YOUR TASK: Could you write out the data that follows, exactly and in full?

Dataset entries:
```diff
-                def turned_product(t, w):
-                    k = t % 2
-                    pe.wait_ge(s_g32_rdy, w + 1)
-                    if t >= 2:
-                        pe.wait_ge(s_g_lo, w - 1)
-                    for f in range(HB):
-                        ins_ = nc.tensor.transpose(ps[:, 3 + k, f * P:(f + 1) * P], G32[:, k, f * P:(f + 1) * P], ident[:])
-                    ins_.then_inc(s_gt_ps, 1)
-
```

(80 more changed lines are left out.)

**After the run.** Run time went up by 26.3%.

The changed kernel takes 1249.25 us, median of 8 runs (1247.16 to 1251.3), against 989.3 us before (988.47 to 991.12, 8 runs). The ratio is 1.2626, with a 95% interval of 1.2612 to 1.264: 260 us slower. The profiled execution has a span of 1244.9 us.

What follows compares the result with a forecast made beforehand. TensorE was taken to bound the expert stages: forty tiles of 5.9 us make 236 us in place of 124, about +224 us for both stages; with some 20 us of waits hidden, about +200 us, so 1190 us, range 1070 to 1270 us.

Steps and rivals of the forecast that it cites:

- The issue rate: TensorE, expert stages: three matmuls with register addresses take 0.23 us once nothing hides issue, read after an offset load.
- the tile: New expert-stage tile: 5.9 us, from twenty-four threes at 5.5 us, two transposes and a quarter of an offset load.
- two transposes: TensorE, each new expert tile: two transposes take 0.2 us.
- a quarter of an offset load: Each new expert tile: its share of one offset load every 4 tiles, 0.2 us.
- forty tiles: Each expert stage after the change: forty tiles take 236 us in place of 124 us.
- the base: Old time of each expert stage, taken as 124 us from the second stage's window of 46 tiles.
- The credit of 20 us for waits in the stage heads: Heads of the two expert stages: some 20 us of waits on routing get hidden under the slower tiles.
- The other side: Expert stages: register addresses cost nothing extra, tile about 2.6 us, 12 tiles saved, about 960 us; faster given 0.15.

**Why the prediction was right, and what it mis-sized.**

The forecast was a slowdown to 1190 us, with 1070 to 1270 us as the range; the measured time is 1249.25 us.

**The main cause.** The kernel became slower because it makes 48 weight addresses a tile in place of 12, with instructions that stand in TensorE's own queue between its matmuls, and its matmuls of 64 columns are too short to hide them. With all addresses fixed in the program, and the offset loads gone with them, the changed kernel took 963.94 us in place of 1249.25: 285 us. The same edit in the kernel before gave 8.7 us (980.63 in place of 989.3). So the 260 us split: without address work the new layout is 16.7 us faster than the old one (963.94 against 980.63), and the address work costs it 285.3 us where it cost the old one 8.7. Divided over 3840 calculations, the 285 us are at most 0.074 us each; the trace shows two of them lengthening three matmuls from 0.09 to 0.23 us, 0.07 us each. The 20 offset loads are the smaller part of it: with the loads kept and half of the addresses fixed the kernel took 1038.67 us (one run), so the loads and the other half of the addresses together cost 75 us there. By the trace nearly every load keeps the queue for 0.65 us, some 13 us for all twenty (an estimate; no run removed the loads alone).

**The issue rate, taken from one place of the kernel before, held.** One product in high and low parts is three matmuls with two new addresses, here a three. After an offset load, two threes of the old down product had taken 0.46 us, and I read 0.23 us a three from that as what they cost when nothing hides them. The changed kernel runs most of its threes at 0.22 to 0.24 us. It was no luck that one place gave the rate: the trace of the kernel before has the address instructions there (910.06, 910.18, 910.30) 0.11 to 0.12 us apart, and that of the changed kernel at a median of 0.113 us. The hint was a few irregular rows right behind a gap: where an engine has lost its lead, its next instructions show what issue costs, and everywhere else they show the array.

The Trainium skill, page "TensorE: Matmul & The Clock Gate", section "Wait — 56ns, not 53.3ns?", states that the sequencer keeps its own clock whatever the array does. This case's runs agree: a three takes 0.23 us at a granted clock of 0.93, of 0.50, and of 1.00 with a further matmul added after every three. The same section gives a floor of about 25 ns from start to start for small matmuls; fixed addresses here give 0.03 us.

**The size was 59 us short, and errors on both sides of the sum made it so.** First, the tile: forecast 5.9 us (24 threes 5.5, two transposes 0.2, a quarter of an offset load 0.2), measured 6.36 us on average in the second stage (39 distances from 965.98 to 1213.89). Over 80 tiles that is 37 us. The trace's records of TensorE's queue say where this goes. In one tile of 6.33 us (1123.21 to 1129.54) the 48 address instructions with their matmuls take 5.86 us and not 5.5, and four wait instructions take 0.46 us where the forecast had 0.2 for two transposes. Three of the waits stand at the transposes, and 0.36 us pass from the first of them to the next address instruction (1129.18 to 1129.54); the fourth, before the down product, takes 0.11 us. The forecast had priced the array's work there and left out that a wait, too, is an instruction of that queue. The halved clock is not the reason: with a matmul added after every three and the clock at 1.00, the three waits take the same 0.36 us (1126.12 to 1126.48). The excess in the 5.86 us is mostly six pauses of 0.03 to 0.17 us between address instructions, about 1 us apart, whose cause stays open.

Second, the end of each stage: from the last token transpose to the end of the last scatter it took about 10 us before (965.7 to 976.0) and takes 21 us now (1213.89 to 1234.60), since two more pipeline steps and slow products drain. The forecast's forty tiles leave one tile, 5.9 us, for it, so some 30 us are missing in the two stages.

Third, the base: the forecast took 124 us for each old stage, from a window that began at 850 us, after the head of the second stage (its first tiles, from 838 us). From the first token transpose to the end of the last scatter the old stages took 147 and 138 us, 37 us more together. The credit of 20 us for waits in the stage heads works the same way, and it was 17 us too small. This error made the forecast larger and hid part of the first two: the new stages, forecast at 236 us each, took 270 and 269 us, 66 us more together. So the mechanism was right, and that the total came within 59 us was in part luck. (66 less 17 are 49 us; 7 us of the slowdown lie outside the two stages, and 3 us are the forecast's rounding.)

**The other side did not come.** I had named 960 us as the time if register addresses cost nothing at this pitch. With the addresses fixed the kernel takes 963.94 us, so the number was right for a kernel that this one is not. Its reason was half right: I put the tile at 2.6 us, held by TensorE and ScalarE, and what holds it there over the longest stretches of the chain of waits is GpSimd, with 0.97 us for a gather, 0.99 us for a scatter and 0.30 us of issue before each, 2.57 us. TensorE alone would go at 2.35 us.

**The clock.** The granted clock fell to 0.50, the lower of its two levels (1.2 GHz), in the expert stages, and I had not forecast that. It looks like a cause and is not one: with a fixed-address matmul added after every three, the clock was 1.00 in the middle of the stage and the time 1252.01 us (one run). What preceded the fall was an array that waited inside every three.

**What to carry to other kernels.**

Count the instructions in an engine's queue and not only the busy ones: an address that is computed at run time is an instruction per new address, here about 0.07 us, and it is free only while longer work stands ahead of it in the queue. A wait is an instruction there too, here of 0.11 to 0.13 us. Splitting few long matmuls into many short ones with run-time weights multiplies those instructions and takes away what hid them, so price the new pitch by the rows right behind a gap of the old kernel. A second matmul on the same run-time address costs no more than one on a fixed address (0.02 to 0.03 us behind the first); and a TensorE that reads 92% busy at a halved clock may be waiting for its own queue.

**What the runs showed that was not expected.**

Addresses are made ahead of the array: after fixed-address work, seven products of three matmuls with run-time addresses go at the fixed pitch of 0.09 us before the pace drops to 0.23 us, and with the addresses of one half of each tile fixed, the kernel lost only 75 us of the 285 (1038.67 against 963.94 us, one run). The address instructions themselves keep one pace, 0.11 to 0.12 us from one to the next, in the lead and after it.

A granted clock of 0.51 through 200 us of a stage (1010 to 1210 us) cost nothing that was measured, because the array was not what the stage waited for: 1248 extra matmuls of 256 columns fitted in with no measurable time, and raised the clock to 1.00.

RESULT OF THIS EXERCISE:
```diff
-                def turned_product(t, w):
-                    k = t % 2
-                    pe.wait_ge(s_g32_rdy, w + 1)
-                    if t >= 2:
-                        pe.wait_ge(s_g_lo, w - 1)
-                    for f in range(HB):
-                        ins_ = nc.tensor.transpose(ps[:, 3 + k, f * P:(f + 1) * P], G32[:, k, f * P:(f + 1) * P], ident[:])
-                    ins_.then_inc(s_gt_ps, 1)
-
```

(80 more changed lines are left out.)

**After the run.** Run time went up by 26.3%.

The changed kernel takes 1249.25 us, median of 8 runs (1247.16 to 1251.3), against 989.3 us before (988.47 to 991.12, 8 runs). The ratio is 1.2626, with a 95% interval of 1.2612 to 1.264: 260 us slower. The profiled execution has a span of 1244.9 us.

What follows compares the result with a forecast made beforehand. TensorE was taken to bound the expert stages: forty tiles of 5.9 us make 236 us in place of 124, about +224 us for both stages; with some 20 us of waits hidden, about +200 us, so 1190 us, range 1070 to 1270 us.

Steps and rivals of the forecast that it cites:

- The issue rate: TensorE, expert stages: three matmuls with register addresses take 0.23 us once nothing hides issue, read after an offset load.
- the tile: New expert-stage tile: 5.9 us, from twenty-four threes at 5.5 us, two transposes and a quarter of an offset load.
- two transposes: TensorE, each new expert tile: two transposes take 0.2 us.
- a quarter of an offset load: Each new expert tile: its share of one offset load every 4 tiles, 0.2 us.
- forty tiles: Each expert stage after the change: forty tiles take 236 us in place of 124 us.
- the base: Old time of each expert stage, taken as 124 us from the second stage's window of 46 tiles.
- The credit of 20 us for waits in the stage heads: Heads of the two expert stages: some 20 us of waits on routing get hidden under the slower tiles.
- The other side: Expert stages: register addresses cost nothing extra, tile about 2.6 us, 12 tiles saved, about 960 us; faster given 0.15.

**Why the prediction was right, and what it mis-sized.**

The forecast was a slowdown to 1190 us, with 1070 to 1270 us as the range; the measured time is 1249.25 us.

**The main cause.** The kernel became slower because it makes 48 weight addresses a tile in place of 12, with instructions that stand in TensorE's own queue between its matmuls, and its matmuls of 64 columns are too short to hide them. With all addresses fixed in the program, and the offset loads gone with them, the changed kernel took 963.94 us in place of 1249.25: 285 us. The same edit in the kernel before gave 8.7 us (980.63 in place of 989.3). So the 260 us split: without address work the new layout is 16.7 us faster than the old one (963.94 against 980.63), and the address work costs it 285.3 us where it cost the old one 8.7. Divided over 3840 calculations, the 285 us are at most 0.074 us each; the trace shows two of them lengthening three matmuls from 0.09 to 0.23 us, 0.07 us each. The 20 offset loads are the smaller part of it: with the loads kept and half of the addresses fixed the kernel took 1038.67 us (one run), so the loads and the other half of the addresses together cost 75 us there. By the trace nearly every load keeps the queue for 0.65 us, some 13 us for all twenty (an estimate; no run removed the loads alone).

**The issue rate, taken from one place of the kernel before, held.** One product in high and low parts is three matmuls with two new addresses, here a three. After an offset load, two threes of the old down product had taken 0.46 us, and I read 0.23 us a three from that as what they cost when nothing hides them. The changed kernel runs most of its threes at 0.22 to 0.24 us. It was no luck that one place gave the rate: the trace of the kernel before has the address instructions there (910.06, 910.18, 910.30) 0.11 to 0.12 us apart, and that of the changed kernel at a median of 0.113 us. The hint was a few irregular rows right behind a gap: where an engine has lost its lead, its next instructions show what issue costs, and everywhere else they show the array.

The Trainium skill, page "TensorE: Matmul & The Clock Gate", section "Wait — 56ns, not 53.3ns?", states that the sequencer keeps its own clock whatever the array does. This case's runs agree: a three takes 0.23 us at a granted clock of 0.93, of 0.50, and of 1.00 with a further matmul added after every three. The same section gives a floor of about 25 ns from start to start for small matmuls; fixed addresses here give 0.03 us.

**The size was 59 us short, and errors on both sides of the sum made it so.** First, the tile: forecast 5.9 us (24 threes 5.5, two transposes 0.2, a quarter of an offset load 0.2), measured 6.36 us on average in the second stage (39 distances from 965.98 to 1213.89). Over 80 tiles that is 37 us. The trace's records of TensorE's queue say where this goes. In one tile of 6.33 us (1123.21 to 1129.54) the 48 address instructions with their matmuls take 5.86 us and not 5.5, and four wait instructions take 0.46 us where the forecast had 0.2 for two transposes. Three of the waits stand at the transposes, and 0.36 us pass from the first of them to the next address instruction (1129.18 to 1129.54); the fourth, before the down product, takes 0.11 us. The forecast had priced the array's work there and left out that a wait, too, is an instruction of that queue. The halved clock is not the reason: with a matmul added after every three and the clock at 1.00, the three waits take the same 0.36 us (1126.12 to 1126.48). The excess in the 5.86 us is mostly six pauses of 0.03 to 0.17 us between address instructions, about 1 us apart, whose cause stays open.

Second, the end of each stage: from the last token transpose to the end of the last scatter it took about 10 us before (965.7 to 976.0) and takes 21 us now (1213.89 to 1234.60), since two more pipeline steps and slow products drain. The forecast's forty tiles leave one tile, 5.9 us, for it, so some 30 us are missing in the two stages.

Third, the base: the forecast took 124 us for each old stage, from a window that began at 850 us, after the head of the second stage (its first tiles, from 838 us). From the first token transpose to the end of the last scatter the old stages took 147 and 138 us, 37 us more together. The credit of 20 us for waits in the stage heads works the same way, and it was 17 us too small. This error made the forecast larger and hid part of the first two: the new stages, forecast at 236 us each, took 270 and 269 us, 66 us more together. So the mechanism was right, and that the total came within 59 us was in part luck. (66 less 17 are 49 us; 7 us of the slowdown lie outside the two stages, and 3 us are the forecast's rounding.)

**The other side did not come.** I had named 960 us as the time if register addresses cost nothing at this pitch. With the addresses fixed the kernel takes 963.94 us, so the number was right for a kernel that this one is not. Its reason was half right: I put the tile at 2.6 us, held by TensorE and ScalarE, and what holds it there over the longest stretches of the chain of waits is GpSimd, with 0.97 us for a gather, 0.99 us for a scatter and 0.30 us of issue before each, 2.57 us. TensorE alone would go at 2.35 us.

**The clock.** The granted clock fell to 0.50, the lower of its two levels (1.2 GHz), in the expert stages, and I had not forecast that. It looks like a cause and is not one: with a fixed-address matmul added after every three, the clock was 1.00 in the middle of the stage and the time 1252.01 us (one run). What preceded the fall was an array that waited inside every three.

**What to carry to other kernels.**

Count the instructions in an engine's queue and not only the busy ones: an address that is computed at run time is an instruction per new address, here about 0.07 us, and it is free only while longer work stands ahead of it in the queue. A wait is an instruction there too, here of 0.11 to 0.13 us. Splitting few long matmuls into many short ones with run-time weights multiplies those instructions and takes away what hid them, so price the new pitch by the rows right behind a gap of the old kernel. A second matmul on the same run-time address costs no more than one on a fixed address (0.02 to 0.03 us behind the first); and a TensorE that reads 92% busy at a halved clock may be waiting for its own queue.

**What the runs showed that was not expected.**

Addresses are made ahead of the array: after fixed-address work, seven products of three matmuls with run-time addresses go at the fixed pitch of 0.09 us before the pace drops to 0.23 us, and with the addresses of one half of each tile fixed, the kernel lost only 75 us of the 285 (1038.67 against 963.94 us, one run). The address instructions themselves keep one pace, 0.11 to 0.12 us from one to the next, in the lead and after it.

A granted clock of 0.51 through 200 us of a stage (1010 to 1210 us) cost nothing that was measured, because the array was not what the stage waited for: 1248 extra matmuls of 256 columns fitted in with no measurable time, and raised the clock to 1.00.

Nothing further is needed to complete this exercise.